=== Section Start ===

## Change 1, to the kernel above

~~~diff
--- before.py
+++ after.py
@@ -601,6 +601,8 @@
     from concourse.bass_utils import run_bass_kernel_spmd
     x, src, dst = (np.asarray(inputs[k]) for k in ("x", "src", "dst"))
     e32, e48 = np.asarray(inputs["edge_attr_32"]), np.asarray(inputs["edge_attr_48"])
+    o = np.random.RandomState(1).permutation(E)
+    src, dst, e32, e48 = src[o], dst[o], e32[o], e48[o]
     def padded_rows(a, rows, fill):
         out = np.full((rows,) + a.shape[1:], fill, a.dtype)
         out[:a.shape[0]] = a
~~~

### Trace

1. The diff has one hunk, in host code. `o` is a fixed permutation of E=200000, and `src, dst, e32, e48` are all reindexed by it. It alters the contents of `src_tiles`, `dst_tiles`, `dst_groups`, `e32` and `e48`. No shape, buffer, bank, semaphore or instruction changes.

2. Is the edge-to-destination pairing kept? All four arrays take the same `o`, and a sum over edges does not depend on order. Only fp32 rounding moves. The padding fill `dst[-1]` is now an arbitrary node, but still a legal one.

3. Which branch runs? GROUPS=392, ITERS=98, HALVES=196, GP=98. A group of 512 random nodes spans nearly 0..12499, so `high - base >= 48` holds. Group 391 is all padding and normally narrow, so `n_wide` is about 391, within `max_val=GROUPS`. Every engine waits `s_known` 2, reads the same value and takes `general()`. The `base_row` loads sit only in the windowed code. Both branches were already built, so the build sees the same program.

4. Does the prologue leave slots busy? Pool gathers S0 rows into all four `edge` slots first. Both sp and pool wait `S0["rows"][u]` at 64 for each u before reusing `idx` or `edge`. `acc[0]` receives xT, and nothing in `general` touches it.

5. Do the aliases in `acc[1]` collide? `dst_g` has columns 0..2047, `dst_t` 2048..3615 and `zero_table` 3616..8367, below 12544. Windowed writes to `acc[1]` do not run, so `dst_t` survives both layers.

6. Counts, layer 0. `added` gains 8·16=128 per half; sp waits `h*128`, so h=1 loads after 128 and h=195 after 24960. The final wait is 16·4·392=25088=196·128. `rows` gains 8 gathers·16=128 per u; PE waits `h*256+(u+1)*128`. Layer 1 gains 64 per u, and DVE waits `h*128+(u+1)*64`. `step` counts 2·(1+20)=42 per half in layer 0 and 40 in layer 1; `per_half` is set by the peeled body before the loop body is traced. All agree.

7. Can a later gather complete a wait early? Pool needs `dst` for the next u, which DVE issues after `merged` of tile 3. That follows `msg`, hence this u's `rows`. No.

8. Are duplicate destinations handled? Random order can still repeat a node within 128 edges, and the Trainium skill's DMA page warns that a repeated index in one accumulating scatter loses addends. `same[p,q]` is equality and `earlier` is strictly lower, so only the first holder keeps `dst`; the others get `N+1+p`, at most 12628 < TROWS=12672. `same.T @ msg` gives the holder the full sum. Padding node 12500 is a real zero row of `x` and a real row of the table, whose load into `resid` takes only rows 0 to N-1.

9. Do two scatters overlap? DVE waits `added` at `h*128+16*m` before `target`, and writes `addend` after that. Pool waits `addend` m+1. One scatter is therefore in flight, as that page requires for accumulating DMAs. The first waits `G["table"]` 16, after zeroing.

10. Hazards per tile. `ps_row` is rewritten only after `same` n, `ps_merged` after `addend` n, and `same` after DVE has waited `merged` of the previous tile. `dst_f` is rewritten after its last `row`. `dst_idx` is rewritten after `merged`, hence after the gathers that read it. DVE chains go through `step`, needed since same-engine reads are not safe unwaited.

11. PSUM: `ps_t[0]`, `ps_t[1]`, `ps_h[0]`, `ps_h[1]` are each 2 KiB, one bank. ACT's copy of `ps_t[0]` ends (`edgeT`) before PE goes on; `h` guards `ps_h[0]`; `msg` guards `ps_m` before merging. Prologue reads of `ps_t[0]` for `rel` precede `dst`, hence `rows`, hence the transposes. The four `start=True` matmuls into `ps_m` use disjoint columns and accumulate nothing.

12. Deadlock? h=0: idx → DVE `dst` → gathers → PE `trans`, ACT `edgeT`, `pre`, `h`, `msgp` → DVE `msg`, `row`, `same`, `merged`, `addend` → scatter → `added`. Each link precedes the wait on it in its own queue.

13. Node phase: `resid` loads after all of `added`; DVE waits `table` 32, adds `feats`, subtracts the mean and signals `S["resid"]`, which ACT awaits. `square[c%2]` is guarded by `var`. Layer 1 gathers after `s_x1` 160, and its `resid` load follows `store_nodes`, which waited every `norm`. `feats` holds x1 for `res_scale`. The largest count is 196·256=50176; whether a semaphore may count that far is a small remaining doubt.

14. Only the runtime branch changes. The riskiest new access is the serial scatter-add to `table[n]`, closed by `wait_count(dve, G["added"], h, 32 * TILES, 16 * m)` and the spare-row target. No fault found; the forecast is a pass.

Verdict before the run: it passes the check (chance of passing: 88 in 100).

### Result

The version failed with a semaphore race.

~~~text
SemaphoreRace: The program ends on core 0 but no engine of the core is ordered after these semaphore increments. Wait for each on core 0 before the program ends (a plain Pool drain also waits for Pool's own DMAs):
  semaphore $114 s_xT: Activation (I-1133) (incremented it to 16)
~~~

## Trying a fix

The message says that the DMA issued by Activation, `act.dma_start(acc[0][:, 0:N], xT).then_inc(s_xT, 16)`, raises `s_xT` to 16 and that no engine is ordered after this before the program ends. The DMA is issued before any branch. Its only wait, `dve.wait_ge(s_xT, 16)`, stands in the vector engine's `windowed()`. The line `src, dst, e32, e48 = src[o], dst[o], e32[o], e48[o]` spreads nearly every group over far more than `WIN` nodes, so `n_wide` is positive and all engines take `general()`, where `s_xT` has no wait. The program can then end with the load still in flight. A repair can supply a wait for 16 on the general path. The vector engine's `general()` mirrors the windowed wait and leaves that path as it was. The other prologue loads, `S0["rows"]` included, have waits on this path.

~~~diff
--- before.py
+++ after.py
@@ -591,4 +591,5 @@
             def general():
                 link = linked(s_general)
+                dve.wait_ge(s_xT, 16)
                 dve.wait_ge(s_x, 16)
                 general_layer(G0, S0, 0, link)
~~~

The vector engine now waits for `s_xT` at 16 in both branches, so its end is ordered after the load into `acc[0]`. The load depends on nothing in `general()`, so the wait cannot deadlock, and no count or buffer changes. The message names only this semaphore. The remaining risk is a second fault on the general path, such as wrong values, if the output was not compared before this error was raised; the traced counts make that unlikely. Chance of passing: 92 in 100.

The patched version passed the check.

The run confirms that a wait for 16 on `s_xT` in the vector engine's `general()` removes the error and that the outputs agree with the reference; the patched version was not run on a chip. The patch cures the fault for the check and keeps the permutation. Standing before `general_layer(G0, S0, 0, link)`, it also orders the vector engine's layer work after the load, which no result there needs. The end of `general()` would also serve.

=== Section End ===

__Task description__. Each line of the material above needs to be quoted exactly, please.

__Answer box__.
## Change 1, to the kernel above

~~~diff
--- before.py
+++ after.py
@@ -601,6 +601,8 @@
     from concourse.bass_utils import run_bass_kernel_spmd
     x, src, dst = (np.asarray(inputs[k]) for k in ("x", "src", "dst"))
     e32, e48 = np.asarray(inputs["edge_attr_32"]), np.asarray(inputs["edge_attr_48"])
+    o = np.random.RandomState(1).permutation(E)
+    src, dst, e32, e48 = src[o], dst[o], e32[o], e48[o]
     def padded_rows(a, rows, fill):
         out = np.full((rows,) + a.shape[1:], fill, a.dtype)
         out[:a.shape[0]] = a
~~~

### Trace

1. The diff has one hunk, in host code. `o` is a fixed permutation of E=200000, and `src, dst, e32, e48` are all reindexed by it. It alters the contents of `src_tiles`, `dst_tiles`, `dst_groups`, `e32` and `e48`. No shape, buffer, bank, semaphore or instruction changes.

2. Is the edge-to-destination pairing kept? All four arrays take the same `o`, and a sum over edges does not depend on order. Only fp32 rounding moves. The padding fill `dst[-1]` is now an arbitrary node, but still a legal one.

3. Which branch runs? GROUPS=392, ITERS=98, HALVES=196, GP=98. A group of 512 random nodes spans nearly 0..12499, so `high - base >= 48` holds. Group 391 is all padding and normally narrow, so `n_wide` is about 391, within `max_val=GROUPS`. Every engine waits `s_known` 2, reads the same value and takes `general()`. The `base_row` loads sit only in the windowed code. Both branches were already built, so the build sees the same program.

4. Does the prologue leave slots busy? Pool gathers S0 rows into all four `edge` slots first. Both sp and pool wait `S0["rows"][u]` at 64 for each u before reusing `idx` or `edge`. `acc[0]` receives xT, and nothing in `general` touches it.

5. Do the aliases in `acc[1]` collide? `dst_g` has columns 0..2047, `dst_t` 2048..3615 and `zero_table` 3616..8367, below 12544. Windowed writes to `acc[1]` do not run, so `dst_t` survives both layers.

6. Counts, layer 0. `added` gains 8·16=128 per half; sp waits `h*128`, so h=1 loads after 128 and h=195 after 24960. The final wait is 16·4·392=25088=196·128. `rows` gains 8 gathers·16=128 per u; PE waits `h*256+(u+1)*128`. Layer 1 gains 64 per u, and DVE waits `h*128+(u+1)*64`. `step` counts 2·(1+20)=42 per half in layer 0 and 40 in layer 1; `per_half` is set by the peeled body before the loop body is traced. All agree.

7. Can a later gather complete a wait early? Pool needs `dst` for the next u, which DVE issues after `merged` of tile 3. That follows `msg`, hence this u's `rows`. No.

8. Are duplicate destinations handled? Random order can still repeat a node within 128 edges, and the Trainium skill's DMA page warns that a repeated index in one accumulating scatter loses addends. `same[p,q]` is equality and `earlier` is strictly lower, so only the first holder keeps `dst`; the others get `N+1+p`, at most 12628 < TROWS=12672. `same.T @ msg` gives the holder the full sum. Padding node 12500 is a real zero row of `x` and a real row of the table, whose load into `resid` takes only rows 0 to N-1.

9. Do two scatters overlap? DVE waits `added` at `h*128+16*m` before `target`, and writes `addend` after that. Pool waits `addend` m+1. One scatter is therefore in flight, as that page requires for accumulating DMAs. The first waits `G["table"]` 16, after zeroing.

10. Hazards per tile. `ps_row` is rewritten only after `same` n, `ps_merged` after `addend` n, and `same` after DVE has waited `merged` of the previous tile. `dst_f` is rewritten after its last `row`. `dst_idx` is rewritten after `merged`, hence after the gathers that read it. DVE chains go through `step`, needed since same-engine reads are not safe unwaited.

11. PSUM: `ps_t[0]`, `ps_t[1]`, `ps_h[0]`, `ps_h[1]` are each 2 KiB, one bank. ACT's copy of `ps_t[0]` ends (`edgeT`) before PE goes on; `h` guards `ps_h[0]`; `msg` guards `ps_m` before merging. Prologue reads of `ps_t[0]` for `rel` precede `dst`, hence `rows`, hence the transposes. The four `start=True` matmuls into `ps_m` use disjoint columns and accumulate nothing.

12. Deadlock? h=0: idx → DVE `dst` → gathers → PE `trans`, ACT `edgeT`, `pre`, `h`, `msgp` → DVE `msg`, `row`, `same`, `merged`, `addend` → scatter → `added`. Each link precedes the wait on it in its own queue.

13. Node phase: `resid` loads after all of `added`; DVE waits `table` 32, adds `feats`, subtracts the mean and signals `S["resid"]`, which ACT awaits. `square[c%2]` is guarded by `var`. Layer 1 gathers after `s_x1` 160, and its `resid` load follows `store_nodes`, which waited every `norm`. `feats` holds x1 for `res_scale`. The largest count is 196·256=50176; whether a semaphore may count that far is a small remaining doubt.

14. Only the runtime branch changes. The riskiest new access is the serial scatter-add to `table[n]`, closed by `wait_count(dve, G["added"], h, 32 * TILES, 16 * m)` and the spare-row target. No fault found; the forecast is a pass.

Verdict before the run: it passes the check (chance of passing: 88 in 100).

### Result

The version failed with a semaphore race.

~~~text
SemaphoreRace: The program ends on core 0 but no engine of the core is ordered after these semaphore increments. Wait for each on core 0 before the program ends (a plain Pool drain also waits for Pool's own DMAs):
  semaphore $114 s_xT: Activation (I-1133) (incremented it to 16)
~~~

## Trying a fix

The message says that the DMA issued by Activation, `act.dma_start(acc[0][:, 0:N], xT).then_inc(s_xT, 16)`, raises `s_xT` to 16 and that no engine is ordered after this before the program ends. The DMA is issued before any branch. Its only wait, `dve.wait_ge(s_xT, 16)`, stands in the vector engine's `windowed()`. The line `src, dst, e32, e48 = src[o], dst[o], e32[o], e48[o]` spreads nearly every group over far more than `WIN` nodes, so `n_wide` is positive and all engines take `general()`, where `s_xT` has no wait. The program can then end with the load still in flight. A repair can supply a wait for 16 on the general path. The vector engine's `general()` mirrors the windowed wait and leaves that path as it was. The other prologue loads, `S0["rows"]` included, have waits on this path.

~~~diff
--- before.py
+++ after.py
@@ -591,4 +591,5 @@
             def general():
                 link = linked(s_general)
+                dve.wait_ge(s_xT, 16)
                 dve.wait_ge(s_x, 16)
                 general_layer(G0, S0, 0, link)
~~~

The vector engine now waits for `s_xT` at 16 in both branches, so its end is ordered after the load into `acc[0]`. The load depends on nothing in `general()`, so the wait cannot deadlock, and no count or buffer changes. The message names only this semaphore. The remaining risk is a second fault on the general path, such as wrong values, if the output was not compared before this error was raised; the traced counts make that unlikely. Chance of passing: 92 in 100.

The patched version passed the check.

The run confirms that a wait for 16 on `s_xT` in the vector engine's `general()` removes the error and that the outputs agree with the reference; the patched version was not run on a chip. The patch cures the fault for the check and keeps the permutation. Standing before `general_layer(G0, S0, 0, link)`, it also orders the vector engine's layer work after the load, which no result there needs. The end of `general()` would also serve.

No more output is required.